I’m no victim, just a realist. Dalrock has had me in front of the firing squad several times before, lol.

This only makes sense if your definition of “firing squad” is “challenged me to back up my statements in a non personal way”. I’ve gone out of my way to frame any disagreements we have as not personal, and have repeatedly asked my readers to offer you the same courtesy. I only wish you had responded in kind. This is a sphere of intellectual debate, sometimes involving strong intellectual disagreement.

That you can’t separate this from the personal suggests to me that you aren’t cut out for what you are doing. You have a worldwide platform, are mentioned in the national media, and I’m sure have thousands of hits a day on your site. Yet you want to be allowed to say whatever you want as “your own truth”, and anyone who challenges this (even while taking pains to make it non personal) is a mean man who hurt your feelings.

IMO, Susan has failed to refute Dalrock's logic and he has accurately called her out on her dissembling.

All that being said, I'm not commenting here to declare a winner.

(I still like Susan, her blog and I still endorse that others continue to read her.)

Rather, I'd like to make an observation:

This entire debate is similar to an argument between a husband and wife, in which the husband is arguing with logic and the wife is arguing with emotion.

Logic vs. Emotion = masculine frame vs. feminine frame

The thread is an excellent example of Dalrock demonstrating "married man game" in this debate.

Of course, for a happily married father in a post-feminist world, he makes it look effortless.

It's much harder for a husband who is not aware of the subtext of his logic-based argument vs. her emotion-based response frame of interaction with his wife, and mistakenly thinks that they are both discussing a point of logic.

Husbands don't like to see their wives upset or angry. When we don't know any better (take the blue pill), we seek to appease and end the emotional onslaught, even when we know we are logically correct.

This is precisely how the AMC (Average Married Chump) often finds himself "winning" an argument, but still losing it in the long run. That's because he acceded to her frame instead of reaffirming his own.

You proved your point, you were 100% correct...yet you're still sleeping on the couch.

See the similarities with this current debate?
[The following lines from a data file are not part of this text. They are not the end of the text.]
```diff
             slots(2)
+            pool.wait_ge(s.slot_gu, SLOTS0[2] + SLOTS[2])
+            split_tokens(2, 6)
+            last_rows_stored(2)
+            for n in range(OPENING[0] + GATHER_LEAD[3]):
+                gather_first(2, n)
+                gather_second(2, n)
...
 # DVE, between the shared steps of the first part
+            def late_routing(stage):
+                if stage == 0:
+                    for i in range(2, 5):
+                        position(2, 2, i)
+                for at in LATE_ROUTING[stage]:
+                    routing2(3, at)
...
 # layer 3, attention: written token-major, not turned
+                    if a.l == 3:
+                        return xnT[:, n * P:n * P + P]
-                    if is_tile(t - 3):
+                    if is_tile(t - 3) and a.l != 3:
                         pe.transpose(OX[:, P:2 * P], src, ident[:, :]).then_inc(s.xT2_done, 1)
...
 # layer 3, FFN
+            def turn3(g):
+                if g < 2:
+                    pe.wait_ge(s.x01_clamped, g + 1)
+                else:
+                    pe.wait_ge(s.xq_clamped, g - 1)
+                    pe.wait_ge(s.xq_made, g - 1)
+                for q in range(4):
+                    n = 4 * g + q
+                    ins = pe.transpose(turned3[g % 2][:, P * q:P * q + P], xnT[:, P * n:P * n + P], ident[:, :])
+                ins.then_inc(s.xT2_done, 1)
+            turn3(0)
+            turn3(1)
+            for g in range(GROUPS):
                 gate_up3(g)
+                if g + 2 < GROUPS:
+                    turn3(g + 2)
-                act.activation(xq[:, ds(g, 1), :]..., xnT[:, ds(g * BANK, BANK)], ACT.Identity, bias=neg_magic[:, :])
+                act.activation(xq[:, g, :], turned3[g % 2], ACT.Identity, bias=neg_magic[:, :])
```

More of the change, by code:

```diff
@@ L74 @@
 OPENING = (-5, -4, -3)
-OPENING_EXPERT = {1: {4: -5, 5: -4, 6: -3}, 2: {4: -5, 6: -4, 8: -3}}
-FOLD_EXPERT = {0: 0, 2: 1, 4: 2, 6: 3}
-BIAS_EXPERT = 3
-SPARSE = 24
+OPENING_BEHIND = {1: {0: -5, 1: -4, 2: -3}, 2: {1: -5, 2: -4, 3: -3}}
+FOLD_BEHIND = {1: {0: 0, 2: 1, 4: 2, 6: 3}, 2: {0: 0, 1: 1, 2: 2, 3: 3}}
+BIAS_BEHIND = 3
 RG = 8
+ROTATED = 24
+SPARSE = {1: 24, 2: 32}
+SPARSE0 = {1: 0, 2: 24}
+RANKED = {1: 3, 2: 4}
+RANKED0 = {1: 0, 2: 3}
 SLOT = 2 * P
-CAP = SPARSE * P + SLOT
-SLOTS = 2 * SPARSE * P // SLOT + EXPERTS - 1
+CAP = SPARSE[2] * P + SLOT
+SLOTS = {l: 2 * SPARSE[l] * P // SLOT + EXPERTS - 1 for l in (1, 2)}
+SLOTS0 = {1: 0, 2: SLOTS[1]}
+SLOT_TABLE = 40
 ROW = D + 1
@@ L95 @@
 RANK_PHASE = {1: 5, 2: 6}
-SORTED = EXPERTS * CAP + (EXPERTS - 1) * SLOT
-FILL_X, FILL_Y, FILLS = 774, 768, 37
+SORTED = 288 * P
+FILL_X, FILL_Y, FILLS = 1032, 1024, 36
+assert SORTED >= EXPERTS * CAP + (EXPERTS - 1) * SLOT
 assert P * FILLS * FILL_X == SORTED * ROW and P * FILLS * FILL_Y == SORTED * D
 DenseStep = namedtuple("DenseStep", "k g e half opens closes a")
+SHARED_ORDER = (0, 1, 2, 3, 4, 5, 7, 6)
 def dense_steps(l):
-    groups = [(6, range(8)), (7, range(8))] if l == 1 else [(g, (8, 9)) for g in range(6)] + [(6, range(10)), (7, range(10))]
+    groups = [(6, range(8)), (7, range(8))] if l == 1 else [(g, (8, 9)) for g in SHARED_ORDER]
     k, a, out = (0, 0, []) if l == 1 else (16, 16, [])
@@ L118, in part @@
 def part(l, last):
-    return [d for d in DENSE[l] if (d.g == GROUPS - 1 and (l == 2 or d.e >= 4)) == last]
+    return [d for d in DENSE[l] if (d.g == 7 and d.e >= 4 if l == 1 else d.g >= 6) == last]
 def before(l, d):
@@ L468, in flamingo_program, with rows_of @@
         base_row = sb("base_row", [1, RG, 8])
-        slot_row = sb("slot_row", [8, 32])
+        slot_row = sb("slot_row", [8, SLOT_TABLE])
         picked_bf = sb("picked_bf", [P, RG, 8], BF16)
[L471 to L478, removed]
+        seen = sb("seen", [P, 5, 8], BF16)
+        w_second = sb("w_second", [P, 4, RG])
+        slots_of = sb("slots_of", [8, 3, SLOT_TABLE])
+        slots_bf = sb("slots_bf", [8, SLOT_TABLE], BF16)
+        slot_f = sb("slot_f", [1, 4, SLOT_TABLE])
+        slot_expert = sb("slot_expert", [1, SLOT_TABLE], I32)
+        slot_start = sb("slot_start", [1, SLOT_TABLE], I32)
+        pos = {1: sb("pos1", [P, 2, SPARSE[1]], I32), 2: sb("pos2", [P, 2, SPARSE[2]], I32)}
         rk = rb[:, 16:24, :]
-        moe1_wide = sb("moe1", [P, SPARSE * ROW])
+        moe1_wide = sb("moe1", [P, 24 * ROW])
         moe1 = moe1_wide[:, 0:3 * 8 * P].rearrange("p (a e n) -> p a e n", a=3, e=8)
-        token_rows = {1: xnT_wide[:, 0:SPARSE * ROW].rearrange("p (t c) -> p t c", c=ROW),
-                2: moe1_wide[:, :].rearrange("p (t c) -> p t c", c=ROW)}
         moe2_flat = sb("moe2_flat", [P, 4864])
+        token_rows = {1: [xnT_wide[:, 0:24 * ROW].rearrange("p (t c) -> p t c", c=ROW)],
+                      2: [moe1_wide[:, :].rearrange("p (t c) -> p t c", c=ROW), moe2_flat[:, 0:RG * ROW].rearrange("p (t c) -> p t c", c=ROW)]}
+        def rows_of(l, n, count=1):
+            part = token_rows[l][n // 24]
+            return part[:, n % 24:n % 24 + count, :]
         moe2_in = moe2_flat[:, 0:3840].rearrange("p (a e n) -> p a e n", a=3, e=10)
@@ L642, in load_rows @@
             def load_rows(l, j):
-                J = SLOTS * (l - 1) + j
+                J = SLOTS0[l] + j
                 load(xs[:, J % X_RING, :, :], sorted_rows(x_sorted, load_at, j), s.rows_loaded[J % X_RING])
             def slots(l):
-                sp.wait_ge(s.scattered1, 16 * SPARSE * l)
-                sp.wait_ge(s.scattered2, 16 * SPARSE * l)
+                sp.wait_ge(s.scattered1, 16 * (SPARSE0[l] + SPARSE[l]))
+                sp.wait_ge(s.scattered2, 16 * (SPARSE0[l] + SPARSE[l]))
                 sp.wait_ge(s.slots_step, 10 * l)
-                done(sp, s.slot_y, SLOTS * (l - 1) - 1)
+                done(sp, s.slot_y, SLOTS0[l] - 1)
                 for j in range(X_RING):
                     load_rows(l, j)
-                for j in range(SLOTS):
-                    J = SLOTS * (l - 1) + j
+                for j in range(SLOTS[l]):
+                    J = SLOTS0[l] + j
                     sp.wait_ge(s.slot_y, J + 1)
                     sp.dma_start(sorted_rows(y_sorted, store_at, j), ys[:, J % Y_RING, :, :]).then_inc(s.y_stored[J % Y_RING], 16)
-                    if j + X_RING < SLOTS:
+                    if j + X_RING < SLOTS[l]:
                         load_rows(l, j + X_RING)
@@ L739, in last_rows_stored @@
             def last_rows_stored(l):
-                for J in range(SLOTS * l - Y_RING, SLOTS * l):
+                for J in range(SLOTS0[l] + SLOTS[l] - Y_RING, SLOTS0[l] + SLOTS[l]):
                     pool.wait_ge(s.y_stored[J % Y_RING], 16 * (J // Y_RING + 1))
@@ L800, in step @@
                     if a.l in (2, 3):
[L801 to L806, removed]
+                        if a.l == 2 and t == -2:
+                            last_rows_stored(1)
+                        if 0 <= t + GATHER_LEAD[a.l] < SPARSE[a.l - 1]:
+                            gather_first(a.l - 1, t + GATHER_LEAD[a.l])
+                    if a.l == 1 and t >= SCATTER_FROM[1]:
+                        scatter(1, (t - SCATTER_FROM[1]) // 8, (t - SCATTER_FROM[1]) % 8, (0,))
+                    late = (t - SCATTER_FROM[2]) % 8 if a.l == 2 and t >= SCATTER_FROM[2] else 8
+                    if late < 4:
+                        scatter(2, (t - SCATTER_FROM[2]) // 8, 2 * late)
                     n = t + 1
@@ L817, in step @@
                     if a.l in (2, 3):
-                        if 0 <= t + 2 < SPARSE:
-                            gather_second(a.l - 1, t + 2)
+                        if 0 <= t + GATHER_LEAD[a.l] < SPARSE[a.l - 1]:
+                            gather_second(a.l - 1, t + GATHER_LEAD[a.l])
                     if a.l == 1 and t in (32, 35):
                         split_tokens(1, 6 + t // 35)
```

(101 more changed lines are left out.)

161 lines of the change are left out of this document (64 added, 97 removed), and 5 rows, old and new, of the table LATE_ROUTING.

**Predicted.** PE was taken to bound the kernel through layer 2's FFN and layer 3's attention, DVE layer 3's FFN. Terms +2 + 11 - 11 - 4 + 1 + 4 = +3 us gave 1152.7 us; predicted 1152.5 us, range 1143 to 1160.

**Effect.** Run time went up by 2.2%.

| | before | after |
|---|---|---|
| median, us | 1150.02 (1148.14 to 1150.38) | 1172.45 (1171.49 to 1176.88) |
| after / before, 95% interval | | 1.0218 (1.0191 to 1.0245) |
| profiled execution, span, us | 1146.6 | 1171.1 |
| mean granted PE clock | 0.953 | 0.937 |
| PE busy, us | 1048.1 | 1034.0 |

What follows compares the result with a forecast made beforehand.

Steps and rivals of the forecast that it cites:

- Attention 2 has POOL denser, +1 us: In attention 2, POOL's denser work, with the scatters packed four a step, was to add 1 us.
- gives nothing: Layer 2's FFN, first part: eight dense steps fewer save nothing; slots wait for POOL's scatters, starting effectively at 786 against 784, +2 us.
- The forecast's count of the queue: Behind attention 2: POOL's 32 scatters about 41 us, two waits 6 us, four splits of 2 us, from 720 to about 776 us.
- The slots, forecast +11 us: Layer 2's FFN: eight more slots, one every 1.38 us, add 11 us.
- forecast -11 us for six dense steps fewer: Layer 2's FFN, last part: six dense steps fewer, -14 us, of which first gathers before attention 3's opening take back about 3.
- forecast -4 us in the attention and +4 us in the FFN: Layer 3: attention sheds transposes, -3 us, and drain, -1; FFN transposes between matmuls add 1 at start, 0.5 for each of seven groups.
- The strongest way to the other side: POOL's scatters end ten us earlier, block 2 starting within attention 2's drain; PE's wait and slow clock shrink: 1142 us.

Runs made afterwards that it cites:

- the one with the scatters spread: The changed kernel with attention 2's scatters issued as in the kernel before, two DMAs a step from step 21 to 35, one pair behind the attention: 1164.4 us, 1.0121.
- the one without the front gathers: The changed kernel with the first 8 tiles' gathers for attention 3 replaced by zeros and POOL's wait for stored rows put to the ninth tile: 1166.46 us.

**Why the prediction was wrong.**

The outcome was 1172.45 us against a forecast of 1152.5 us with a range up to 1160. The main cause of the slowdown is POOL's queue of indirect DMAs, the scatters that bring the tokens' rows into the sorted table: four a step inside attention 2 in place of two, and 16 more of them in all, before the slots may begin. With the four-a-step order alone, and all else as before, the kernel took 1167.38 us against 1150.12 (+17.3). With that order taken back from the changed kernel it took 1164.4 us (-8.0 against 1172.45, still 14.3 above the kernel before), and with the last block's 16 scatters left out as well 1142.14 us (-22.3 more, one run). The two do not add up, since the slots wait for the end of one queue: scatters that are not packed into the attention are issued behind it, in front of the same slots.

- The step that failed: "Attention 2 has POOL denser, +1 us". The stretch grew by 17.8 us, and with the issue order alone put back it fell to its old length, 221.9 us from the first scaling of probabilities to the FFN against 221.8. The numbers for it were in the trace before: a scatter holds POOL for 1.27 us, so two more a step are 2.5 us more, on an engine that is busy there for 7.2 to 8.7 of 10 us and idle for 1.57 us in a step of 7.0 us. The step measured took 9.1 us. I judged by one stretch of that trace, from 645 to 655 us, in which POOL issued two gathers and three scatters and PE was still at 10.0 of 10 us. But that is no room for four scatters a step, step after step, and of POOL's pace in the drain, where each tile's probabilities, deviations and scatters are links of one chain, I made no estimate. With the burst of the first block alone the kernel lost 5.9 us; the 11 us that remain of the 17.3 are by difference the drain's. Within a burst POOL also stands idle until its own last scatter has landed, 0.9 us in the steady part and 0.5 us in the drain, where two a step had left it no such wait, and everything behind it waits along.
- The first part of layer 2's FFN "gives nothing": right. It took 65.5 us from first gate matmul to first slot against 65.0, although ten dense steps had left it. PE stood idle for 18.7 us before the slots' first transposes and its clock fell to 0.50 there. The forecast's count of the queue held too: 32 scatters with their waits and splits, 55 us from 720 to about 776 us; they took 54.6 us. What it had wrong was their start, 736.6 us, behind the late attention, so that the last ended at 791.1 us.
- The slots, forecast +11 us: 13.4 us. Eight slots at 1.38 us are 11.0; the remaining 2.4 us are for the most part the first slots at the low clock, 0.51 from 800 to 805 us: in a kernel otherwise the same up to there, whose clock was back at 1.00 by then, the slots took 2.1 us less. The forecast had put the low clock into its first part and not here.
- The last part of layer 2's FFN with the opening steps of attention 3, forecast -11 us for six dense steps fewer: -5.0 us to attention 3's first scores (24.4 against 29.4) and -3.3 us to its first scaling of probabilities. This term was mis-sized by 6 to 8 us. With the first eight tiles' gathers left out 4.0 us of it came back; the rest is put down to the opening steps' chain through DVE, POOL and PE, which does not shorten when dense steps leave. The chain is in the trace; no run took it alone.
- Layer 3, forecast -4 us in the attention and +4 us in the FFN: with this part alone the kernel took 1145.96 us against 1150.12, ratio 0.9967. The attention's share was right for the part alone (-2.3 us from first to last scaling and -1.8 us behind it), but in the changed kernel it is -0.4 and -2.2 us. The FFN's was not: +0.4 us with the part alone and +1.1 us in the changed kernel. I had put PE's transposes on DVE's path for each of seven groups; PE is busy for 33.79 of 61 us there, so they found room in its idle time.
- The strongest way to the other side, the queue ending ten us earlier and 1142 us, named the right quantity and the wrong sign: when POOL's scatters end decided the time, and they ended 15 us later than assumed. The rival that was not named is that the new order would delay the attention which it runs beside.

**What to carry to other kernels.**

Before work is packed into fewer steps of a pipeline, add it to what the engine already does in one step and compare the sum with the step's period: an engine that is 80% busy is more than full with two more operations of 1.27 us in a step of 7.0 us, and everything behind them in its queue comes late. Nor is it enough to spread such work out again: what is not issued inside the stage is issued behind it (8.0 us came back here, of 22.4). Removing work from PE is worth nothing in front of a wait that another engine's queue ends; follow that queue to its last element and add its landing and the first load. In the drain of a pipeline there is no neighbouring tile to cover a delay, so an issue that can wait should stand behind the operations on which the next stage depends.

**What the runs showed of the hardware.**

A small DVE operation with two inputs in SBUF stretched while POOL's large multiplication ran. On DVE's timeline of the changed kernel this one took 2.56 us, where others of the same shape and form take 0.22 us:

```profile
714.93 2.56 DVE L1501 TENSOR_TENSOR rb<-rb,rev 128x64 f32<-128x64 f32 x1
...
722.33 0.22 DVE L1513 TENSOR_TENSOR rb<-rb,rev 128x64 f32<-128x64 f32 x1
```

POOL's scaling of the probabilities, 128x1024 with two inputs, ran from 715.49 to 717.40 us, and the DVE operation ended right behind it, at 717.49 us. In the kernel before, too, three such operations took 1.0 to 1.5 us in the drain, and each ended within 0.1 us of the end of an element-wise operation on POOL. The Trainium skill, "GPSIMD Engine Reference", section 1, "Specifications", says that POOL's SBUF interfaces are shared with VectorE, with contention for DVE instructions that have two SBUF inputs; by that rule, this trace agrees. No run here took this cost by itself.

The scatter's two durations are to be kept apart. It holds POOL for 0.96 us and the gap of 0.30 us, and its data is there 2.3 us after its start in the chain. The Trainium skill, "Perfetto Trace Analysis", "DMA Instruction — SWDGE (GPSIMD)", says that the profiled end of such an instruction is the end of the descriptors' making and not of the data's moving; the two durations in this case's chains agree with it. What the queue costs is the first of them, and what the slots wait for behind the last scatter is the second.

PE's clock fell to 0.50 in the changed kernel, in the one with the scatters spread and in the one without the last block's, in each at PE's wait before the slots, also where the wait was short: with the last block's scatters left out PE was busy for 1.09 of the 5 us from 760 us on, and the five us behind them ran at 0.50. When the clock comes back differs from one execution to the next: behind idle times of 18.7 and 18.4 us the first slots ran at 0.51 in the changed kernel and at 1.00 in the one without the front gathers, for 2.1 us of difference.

Because Susan is generally well regarded in the manosphere (note regular manosphere commenter Clarence's vigorous defense; note once again the first thing I wrote in this comment,) and has had good will and a history of positive interactions with Dalrock and many other manosphere bloggers, Dalrock could have relented his frame and offered Susan an easy out here and not held her feet to the fire of his logic in an effort to soothe this all over.

"Can't we all just get along?"

This is the temptation husbands face with upset wives.

Take note men. When you are right, and you know it...act like it, no matter how upset she appears to get, no matter how much of a soft spot you may have for her. That is the only way you both "win" an argument.